_Task goal_: Look through the records below and copy each line that includes the word "unexpected".

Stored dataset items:
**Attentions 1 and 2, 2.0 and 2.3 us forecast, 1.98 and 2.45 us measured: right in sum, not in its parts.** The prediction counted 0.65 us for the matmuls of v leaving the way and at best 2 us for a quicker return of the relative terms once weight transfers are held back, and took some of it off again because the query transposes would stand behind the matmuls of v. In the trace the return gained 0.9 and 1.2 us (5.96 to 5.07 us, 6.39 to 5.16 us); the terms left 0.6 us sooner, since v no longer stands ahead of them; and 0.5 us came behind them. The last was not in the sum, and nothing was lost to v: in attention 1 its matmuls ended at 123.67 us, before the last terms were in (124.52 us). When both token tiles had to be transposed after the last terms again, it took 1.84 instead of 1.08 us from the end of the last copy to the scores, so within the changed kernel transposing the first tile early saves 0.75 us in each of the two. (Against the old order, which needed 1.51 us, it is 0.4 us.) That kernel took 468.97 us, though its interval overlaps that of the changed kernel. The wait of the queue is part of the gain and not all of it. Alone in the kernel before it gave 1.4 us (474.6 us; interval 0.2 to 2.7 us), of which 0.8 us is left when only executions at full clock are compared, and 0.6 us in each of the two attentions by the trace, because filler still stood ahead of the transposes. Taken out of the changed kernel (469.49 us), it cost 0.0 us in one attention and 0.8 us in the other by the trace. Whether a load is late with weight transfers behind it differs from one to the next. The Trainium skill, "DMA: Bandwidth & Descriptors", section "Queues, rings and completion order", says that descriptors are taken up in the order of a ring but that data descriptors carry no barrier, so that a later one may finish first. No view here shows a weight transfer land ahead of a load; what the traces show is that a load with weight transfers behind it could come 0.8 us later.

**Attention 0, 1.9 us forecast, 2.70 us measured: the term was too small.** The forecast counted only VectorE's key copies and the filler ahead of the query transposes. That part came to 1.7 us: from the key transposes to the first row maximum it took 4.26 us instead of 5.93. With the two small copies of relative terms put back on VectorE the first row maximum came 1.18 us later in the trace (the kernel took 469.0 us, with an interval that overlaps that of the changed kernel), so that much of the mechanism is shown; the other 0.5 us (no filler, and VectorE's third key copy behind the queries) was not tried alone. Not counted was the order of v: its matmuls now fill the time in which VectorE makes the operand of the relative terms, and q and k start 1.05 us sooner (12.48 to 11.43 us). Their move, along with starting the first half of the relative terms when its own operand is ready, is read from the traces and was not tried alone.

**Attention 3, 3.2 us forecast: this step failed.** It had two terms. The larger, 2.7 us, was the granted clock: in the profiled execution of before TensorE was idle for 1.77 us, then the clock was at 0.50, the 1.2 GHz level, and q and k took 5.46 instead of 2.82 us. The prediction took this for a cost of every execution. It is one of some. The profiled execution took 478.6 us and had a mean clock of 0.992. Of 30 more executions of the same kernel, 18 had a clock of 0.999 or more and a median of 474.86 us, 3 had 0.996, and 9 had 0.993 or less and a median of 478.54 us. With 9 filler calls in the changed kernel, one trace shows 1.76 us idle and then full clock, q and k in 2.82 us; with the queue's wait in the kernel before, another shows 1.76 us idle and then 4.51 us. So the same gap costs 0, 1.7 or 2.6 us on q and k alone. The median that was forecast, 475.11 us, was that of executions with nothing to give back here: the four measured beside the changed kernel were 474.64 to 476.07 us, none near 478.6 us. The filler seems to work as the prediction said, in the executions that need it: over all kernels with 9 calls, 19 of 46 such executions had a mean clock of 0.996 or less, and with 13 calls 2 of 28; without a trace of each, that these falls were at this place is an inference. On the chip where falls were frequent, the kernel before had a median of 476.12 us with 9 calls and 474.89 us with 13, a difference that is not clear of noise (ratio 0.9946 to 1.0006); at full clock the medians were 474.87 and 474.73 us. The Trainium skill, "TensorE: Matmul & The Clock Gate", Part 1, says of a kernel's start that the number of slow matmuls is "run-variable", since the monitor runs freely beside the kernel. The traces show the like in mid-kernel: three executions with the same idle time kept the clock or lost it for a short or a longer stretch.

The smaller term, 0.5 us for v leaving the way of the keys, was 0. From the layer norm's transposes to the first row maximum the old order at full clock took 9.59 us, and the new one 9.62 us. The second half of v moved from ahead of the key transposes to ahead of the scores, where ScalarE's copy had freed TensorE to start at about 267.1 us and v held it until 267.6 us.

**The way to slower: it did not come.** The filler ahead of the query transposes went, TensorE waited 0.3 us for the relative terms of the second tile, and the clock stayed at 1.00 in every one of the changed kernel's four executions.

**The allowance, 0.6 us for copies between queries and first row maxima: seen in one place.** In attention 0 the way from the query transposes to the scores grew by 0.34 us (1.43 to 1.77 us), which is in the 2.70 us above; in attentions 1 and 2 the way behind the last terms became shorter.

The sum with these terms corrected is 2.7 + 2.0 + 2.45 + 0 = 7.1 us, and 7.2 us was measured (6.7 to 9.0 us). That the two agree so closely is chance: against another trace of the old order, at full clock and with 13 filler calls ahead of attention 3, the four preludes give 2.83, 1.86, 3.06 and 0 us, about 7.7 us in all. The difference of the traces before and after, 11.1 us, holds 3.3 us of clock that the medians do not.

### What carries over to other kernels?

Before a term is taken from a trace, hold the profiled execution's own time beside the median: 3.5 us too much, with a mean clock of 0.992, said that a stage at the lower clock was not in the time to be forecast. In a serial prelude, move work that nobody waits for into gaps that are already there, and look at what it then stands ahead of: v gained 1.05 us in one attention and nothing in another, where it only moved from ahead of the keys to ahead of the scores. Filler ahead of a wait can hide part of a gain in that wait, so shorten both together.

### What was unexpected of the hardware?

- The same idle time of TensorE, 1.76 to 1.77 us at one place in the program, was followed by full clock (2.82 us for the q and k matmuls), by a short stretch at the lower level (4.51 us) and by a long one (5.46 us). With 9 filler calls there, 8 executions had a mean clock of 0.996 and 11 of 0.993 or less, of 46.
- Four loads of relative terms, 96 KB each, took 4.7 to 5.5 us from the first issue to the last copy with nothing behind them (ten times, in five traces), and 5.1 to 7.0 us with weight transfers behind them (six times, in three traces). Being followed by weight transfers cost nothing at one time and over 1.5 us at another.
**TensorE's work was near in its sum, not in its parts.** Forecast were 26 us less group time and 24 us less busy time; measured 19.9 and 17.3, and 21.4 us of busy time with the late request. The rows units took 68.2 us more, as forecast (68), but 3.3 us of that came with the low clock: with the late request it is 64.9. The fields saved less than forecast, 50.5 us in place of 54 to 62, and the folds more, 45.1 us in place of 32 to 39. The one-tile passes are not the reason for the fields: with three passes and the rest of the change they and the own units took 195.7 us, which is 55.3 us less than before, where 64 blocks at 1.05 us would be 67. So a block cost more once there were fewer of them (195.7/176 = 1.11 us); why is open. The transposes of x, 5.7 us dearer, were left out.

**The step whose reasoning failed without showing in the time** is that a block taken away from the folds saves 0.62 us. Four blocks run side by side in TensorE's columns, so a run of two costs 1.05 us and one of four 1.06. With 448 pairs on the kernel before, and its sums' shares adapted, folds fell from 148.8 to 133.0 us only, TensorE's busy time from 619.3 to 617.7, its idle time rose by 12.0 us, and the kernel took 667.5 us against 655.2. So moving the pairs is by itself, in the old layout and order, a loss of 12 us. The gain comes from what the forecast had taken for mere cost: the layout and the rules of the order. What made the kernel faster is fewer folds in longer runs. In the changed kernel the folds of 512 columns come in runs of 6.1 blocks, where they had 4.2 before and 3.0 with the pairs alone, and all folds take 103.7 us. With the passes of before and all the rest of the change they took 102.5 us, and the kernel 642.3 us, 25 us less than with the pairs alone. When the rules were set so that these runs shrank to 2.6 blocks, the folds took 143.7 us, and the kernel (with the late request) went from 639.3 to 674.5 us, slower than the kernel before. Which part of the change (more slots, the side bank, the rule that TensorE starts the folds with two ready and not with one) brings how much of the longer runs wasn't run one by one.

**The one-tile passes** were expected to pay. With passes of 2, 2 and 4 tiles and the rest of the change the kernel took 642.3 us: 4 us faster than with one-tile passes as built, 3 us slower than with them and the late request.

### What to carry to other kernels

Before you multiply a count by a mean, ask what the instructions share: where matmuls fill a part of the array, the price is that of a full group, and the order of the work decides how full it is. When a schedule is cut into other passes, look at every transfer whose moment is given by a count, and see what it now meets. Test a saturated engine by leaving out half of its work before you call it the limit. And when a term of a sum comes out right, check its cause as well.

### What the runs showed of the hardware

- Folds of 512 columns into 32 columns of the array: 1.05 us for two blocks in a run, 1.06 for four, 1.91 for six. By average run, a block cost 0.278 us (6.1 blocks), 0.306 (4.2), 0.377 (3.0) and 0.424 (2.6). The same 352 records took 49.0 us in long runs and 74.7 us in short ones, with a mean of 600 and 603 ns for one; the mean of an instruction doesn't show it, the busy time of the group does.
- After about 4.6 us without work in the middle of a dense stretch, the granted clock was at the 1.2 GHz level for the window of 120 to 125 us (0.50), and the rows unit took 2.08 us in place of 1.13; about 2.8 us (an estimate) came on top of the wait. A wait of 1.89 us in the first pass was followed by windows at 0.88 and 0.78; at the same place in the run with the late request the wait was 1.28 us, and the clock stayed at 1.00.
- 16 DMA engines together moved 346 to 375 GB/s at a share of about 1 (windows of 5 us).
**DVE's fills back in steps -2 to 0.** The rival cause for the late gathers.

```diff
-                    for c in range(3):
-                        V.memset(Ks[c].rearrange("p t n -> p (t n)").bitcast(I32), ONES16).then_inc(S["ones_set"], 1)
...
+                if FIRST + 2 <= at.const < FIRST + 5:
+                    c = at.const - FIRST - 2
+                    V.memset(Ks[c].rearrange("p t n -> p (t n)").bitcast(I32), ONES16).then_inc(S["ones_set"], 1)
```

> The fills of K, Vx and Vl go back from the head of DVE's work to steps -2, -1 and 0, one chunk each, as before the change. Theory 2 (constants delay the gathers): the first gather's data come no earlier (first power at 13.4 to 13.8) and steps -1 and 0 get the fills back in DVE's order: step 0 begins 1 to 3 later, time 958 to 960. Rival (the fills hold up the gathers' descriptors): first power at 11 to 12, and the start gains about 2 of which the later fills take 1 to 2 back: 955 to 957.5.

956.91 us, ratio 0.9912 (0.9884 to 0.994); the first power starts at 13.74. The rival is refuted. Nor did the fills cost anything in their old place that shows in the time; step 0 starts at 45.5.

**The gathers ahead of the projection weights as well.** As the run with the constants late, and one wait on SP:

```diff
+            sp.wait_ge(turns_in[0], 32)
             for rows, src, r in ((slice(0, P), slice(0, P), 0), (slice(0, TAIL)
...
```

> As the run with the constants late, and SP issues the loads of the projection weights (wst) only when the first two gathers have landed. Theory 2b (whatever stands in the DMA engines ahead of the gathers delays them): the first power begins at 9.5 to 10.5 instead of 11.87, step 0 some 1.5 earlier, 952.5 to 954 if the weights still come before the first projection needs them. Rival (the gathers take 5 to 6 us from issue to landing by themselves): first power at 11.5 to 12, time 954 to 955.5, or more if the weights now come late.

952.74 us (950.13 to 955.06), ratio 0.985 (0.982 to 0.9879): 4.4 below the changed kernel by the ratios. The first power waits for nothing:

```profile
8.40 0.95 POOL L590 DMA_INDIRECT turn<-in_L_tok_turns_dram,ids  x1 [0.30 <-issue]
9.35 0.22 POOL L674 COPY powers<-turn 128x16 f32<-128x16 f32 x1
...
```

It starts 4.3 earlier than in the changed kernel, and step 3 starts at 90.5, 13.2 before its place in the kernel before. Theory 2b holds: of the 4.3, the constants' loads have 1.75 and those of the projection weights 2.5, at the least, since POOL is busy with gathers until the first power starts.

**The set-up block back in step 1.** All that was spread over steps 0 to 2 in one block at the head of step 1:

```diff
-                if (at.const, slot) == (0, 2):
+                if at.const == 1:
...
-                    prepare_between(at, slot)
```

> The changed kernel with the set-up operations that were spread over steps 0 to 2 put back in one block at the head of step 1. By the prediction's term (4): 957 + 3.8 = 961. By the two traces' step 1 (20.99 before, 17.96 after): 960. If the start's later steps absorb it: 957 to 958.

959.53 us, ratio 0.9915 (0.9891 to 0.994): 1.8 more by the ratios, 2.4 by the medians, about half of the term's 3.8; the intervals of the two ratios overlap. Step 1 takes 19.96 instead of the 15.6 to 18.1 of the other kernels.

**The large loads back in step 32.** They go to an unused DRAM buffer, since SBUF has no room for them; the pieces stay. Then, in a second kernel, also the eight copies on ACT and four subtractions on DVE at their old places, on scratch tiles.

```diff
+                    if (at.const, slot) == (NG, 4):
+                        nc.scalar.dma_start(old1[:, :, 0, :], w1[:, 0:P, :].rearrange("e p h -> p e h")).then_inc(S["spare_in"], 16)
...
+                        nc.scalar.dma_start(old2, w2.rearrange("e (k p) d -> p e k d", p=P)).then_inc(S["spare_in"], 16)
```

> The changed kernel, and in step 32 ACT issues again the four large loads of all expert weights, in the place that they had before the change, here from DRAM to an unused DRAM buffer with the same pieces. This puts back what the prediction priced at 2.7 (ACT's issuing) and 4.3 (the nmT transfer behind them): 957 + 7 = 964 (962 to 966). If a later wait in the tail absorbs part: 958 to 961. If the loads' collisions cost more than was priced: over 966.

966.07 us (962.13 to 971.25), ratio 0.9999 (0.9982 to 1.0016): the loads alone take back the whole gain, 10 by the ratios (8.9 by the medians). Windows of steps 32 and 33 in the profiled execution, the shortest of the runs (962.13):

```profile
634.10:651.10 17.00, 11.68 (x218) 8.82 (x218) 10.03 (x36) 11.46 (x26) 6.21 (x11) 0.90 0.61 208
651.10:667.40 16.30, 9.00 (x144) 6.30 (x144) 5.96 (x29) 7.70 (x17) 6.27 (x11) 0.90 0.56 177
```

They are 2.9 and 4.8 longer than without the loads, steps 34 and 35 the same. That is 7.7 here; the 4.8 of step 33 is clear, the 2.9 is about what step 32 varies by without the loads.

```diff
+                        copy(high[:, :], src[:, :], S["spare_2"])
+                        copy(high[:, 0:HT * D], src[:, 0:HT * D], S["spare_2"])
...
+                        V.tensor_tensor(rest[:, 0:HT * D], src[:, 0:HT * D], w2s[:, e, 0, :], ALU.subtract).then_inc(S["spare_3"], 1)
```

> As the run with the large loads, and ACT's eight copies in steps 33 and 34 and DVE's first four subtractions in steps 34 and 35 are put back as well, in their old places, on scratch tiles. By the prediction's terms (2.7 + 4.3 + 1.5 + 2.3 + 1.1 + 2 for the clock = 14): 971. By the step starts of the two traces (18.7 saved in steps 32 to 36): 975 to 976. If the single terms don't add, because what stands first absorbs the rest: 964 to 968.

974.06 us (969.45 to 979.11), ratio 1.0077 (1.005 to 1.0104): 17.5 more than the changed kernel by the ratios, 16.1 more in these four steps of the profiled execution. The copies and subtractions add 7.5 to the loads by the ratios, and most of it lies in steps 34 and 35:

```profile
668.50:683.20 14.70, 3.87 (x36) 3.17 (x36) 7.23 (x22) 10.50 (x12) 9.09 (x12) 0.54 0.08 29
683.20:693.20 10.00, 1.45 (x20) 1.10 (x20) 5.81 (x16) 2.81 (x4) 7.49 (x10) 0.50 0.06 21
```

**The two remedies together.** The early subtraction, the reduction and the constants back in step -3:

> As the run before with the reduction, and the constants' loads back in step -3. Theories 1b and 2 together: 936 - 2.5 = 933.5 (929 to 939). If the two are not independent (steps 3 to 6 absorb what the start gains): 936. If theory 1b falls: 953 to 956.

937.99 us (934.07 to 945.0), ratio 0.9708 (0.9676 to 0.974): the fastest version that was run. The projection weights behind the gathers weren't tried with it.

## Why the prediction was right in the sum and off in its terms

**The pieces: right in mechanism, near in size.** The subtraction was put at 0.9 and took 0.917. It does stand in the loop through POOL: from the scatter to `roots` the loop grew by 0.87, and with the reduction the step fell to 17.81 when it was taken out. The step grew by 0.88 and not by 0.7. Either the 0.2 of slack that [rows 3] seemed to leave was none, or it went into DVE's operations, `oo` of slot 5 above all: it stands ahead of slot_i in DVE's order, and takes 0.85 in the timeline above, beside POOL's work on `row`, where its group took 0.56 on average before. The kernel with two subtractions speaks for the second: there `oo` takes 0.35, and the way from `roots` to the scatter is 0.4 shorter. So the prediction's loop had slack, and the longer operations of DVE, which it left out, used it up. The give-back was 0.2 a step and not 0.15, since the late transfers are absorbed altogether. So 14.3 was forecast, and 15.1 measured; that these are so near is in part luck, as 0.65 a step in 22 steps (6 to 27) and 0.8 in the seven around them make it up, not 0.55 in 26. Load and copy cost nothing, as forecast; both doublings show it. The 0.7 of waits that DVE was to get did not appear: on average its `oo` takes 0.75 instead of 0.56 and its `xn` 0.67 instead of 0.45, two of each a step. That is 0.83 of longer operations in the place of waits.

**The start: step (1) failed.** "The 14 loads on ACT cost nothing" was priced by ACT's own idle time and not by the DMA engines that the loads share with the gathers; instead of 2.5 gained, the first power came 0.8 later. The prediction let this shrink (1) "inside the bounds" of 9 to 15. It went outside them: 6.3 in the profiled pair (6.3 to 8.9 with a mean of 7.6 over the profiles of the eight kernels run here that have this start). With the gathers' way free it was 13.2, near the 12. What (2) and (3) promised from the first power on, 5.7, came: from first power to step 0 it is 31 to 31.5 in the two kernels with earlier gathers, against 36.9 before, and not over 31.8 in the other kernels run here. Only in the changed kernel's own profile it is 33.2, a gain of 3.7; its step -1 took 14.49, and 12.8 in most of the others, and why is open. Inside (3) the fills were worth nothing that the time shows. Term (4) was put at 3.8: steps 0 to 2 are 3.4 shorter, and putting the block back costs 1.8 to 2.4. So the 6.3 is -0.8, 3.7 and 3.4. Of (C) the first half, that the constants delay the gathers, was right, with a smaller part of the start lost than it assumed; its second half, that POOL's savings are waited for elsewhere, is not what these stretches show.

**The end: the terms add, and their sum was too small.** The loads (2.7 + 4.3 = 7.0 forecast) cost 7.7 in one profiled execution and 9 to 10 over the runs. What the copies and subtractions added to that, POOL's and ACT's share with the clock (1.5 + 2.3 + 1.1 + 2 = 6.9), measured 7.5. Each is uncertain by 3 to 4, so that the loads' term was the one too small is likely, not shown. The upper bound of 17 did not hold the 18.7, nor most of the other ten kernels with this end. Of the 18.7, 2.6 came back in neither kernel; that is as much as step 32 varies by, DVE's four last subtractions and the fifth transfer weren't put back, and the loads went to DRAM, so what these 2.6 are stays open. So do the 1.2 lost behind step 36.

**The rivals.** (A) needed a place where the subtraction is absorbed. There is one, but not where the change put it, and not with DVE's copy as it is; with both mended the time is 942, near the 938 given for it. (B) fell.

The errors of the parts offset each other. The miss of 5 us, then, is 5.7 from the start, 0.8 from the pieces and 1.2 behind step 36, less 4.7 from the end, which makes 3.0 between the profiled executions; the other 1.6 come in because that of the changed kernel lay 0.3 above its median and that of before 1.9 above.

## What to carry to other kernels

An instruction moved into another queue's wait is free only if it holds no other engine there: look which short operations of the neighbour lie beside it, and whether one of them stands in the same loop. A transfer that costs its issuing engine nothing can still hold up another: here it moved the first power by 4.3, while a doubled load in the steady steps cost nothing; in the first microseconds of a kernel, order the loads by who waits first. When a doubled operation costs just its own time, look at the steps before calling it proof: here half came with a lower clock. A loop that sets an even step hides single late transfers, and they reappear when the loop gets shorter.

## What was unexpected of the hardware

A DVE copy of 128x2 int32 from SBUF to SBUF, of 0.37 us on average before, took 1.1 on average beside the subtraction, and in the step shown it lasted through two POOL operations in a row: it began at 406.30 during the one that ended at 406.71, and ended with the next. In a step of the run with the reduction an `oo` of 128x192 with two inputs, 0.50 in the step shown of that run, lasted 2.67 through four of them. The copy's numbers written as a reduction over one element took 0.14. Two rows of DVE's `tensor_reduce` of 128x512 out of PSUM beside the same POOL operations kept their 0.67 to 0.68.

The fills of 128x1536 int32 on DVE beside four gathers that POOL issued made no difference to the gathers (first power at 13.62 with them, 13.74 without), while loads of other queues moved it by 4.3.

_Solution to the exercise_:
### What was unexpected of the hardware?
## What was unexpected of the hardware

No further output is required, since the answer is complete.